Ana Maria Machado
O Globo
As eleições mostraram que o país começa a enxergar. E o eleitor espera que a oposição não iguale seus métodos aos dos adversários
Numa democracia, as eleições não escolhem só quem vai governar. Mas
também determinam quem não foi escolhido e, portanto, vai fazer
oposição. É parte essencial do regime.
Entre nós, nem sempre houve muita clareza nessa área. Tivemos,
historicamente, uma tradição de golpes e tentativas de golpes no século
XX, que confundiram e distorceram por completo o conceito do que seria
oposição. Muitas vezes, apoiados em denúncias forjadas, falsificação de
documentos, dossiês apócrifos. Em geral, essas falsificações eram
veiculadas pela imprensa, repercutiam nos meios políticos, ecoavam nos
quarteis e serviam para desencadear movimentos militares. Em alguns
casos, o processo não se cumpriu em sua totalidade. Em outros, sim.
Tivemos na década de 1920 o episódio de cartas falsas (manuscritas e em
papel timbrado) atribuídas a Artur Bernardes na campanha para a
Presidência. E o Plano Cohen, em 1937, atribuindo aos comunistas o
complô de um golpe, o que acabou sendo pretexto para Vargas rasgar a
Constituição e instituir o Estado Novo. E as cartas Brandi, em 1955, que
serviram para acusar o futuro presidente João Goulart (então ministro
do Trabalho) de envolvimento com contrabando de armas para instalar no
Brasil uma república sindicalista. Logo se comprovou que era tudo falso.
Mas o clima de caça às bruxas assim instalado causou uma série de
tentativas de golpes nos anos seguintes, até que em 1964 uma delas foi
bem sucedida e acabou gerando 21 anos de ditadura.
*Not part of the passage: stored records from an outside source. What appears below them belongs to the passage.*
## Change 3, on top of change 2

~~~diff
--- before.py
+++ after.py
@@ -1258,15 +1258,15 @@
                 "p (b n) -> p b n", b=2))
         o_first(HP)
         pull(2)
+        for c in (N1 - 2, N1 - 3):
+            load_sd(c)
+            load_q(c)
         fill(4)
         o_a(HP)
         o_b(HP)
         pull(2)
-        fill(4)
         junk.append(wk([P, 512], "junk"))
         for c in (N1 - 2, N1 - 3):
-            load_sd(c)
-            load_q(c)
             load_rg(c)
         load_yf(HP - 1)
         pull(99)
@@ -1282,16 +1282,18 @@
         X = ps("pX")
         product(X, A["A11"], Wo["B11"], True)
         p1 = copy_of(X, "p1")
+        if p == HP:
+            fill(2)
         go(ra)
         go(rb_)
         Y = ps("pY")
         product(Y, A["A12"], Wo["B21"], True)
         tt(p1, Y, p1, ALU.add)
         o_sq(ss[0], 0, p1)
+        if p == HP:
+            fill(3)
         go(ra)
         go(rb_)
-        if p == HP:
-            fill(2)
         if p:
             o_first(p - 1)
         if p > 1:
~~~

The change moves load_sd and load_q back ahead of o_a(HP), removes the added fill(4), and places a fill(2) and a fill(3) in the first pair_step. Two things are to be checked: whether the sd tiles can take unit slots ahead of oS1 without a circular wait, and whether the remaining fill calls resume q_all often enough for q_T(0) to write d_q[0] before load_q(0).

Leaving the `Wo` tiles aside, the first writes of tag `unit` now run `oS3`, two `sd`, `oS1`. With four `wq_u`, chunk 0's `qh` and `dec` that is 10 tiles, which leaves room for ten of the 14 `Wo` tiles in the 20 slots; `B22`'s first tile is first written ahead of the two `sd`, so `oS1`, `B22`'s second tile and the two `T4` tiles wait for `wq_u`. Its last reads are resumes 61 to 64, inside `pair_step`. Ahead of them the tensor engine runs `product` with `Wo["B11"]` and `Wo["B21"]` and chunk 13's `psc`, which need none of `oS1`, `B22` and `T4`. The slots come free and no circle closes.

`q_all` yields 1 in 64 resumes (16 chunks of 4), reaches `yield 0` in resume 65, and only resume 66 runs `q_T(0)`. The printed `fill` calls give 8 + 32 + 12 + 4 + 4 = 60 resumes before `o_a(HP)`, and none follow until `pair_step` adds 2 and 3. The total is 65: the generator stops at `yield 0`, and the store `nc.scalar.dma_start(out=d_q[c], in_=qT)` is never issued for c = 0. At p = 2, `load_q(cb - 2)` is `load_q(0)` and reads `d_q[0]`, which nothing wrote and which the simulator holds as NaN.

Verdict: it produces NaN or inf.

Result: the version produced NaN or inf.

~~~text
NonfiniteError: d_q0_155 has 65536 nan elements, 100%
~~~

A partir das primeiras eleições presidenciais após a redemocratização,
em 1989, o PT teve seu candidato derrotado em sucessivos pleitos. Foi
para a oposição, ao perder uma vez para Collor e duas para Fernando
Henrique. O primeiro caiu com um impeachment. O segundo a toda hora
sofria campanhas de “Fora FHC” e teve de enfrentar seguidas fábricas de
dossiês de acusações jamais comprovadas (que, ao não se ampararem em
provas, foram arquivadas e deram origem ao apelido de “engavetador-geral
da República”, desqualificando o procurador-geral que as
desconsiderara). Tais práticas continuaram com o PT já no governo, tendo
como alvo a oposição — como no caso dos “aloprados”: ainda que a
polícia tivesse apreendido e fotografado malas cheias de dinheiro em
mãos de militantes petistas, só conseguiram apurar que seu destino era o
pagamento de um dossiê falso contra José Serra, mas nunca se divulgou
quem o encomendara. Em suma, a tradição golpista e de factoides
enraizados em acusações falsas tem vida longa na história das oposições
brasileiras.
Rejeitando esses modelos, o PSDB nunca soube fazer oposição. Assistiu
anestesiado a que suas conquistas fossem demolidas por um palavrório
oco. Até recentemente, jamais defendeu com firmeza a estabilização da
economia, o controle da inflação, o Proer e o saneamento do sistema
bancário (que eliminou os créditos podres e nos protegeu na hora da
crise de 2008), a privatização na telefonia ou na siderurgia, o início
de programas sociais. Isso deu confiança a seus adversários para irem
subindo o tom, chegando a confundir social-democracia com nazismo. E não
apenas por descontrole de militantes mais exaltados pela internet, como
se esquivou a presidente. Ela mesma afirmou, no ultimo debate da Globo,
que o PSDB foi contra o Enem, quando o fato é que o Enem foi criado e
adotado na gestão FHC.
Depois de uma campanha que resolveu refutar esse vale-tudo, os tucanos
talvez se vissem zonzos, sem modelo de como fazer oposição limpa. Então,
vale recordar. E é isso o que sua liderança recém-revelada começa a
fazer.
Oposição não é partir para a desforra, tipo blackbloc, pedindo impeachment do governo recém-eleito. Não é buscar auditoria de resultado. Não é propor intervenção militar. Isso é coisa de provocador
Oposição é aceitar o resultado das urnas . E vigiar, acompanhar, cobrar o
que fazem os eleitos. Como seus líderes mais responsáveis têm
reiterado, também é não aceitar mentiras, não se deixar enrolar, não
deixar que o governo engane os eleitores. É agregar para crescer, somar o
conjunto de forças que quer ser diferente. É fazer como Aécio propôs:
montar grupos de especialistas em determinadas áreas, para acompanhar,
fiscalizar e propor. Uma espécie de ministério paralelo, ou shadow cabinet,
como tem sido lembrado, e existe em democracias parlamentaristas. É não
se deixar intimidar por quem grita mais alto ou arrebanha mais gente
para agredir. É seguir na linha que fez crescer na campanha — a de
argumentar, resistir a slogans e invencionices. Não deixar que mentiras
repetidas sejam aceitas como verdades.
É preciso uma paciência de Jó para resistir a provocações, sabemos. Mas
essa oposição limpa dá frutos. As últimas eleições mostraram que o país
começa a enxergar. E o eleitor espera que a oposição não iguale seus
métodos aos dos adversários, mas a eles se oponha.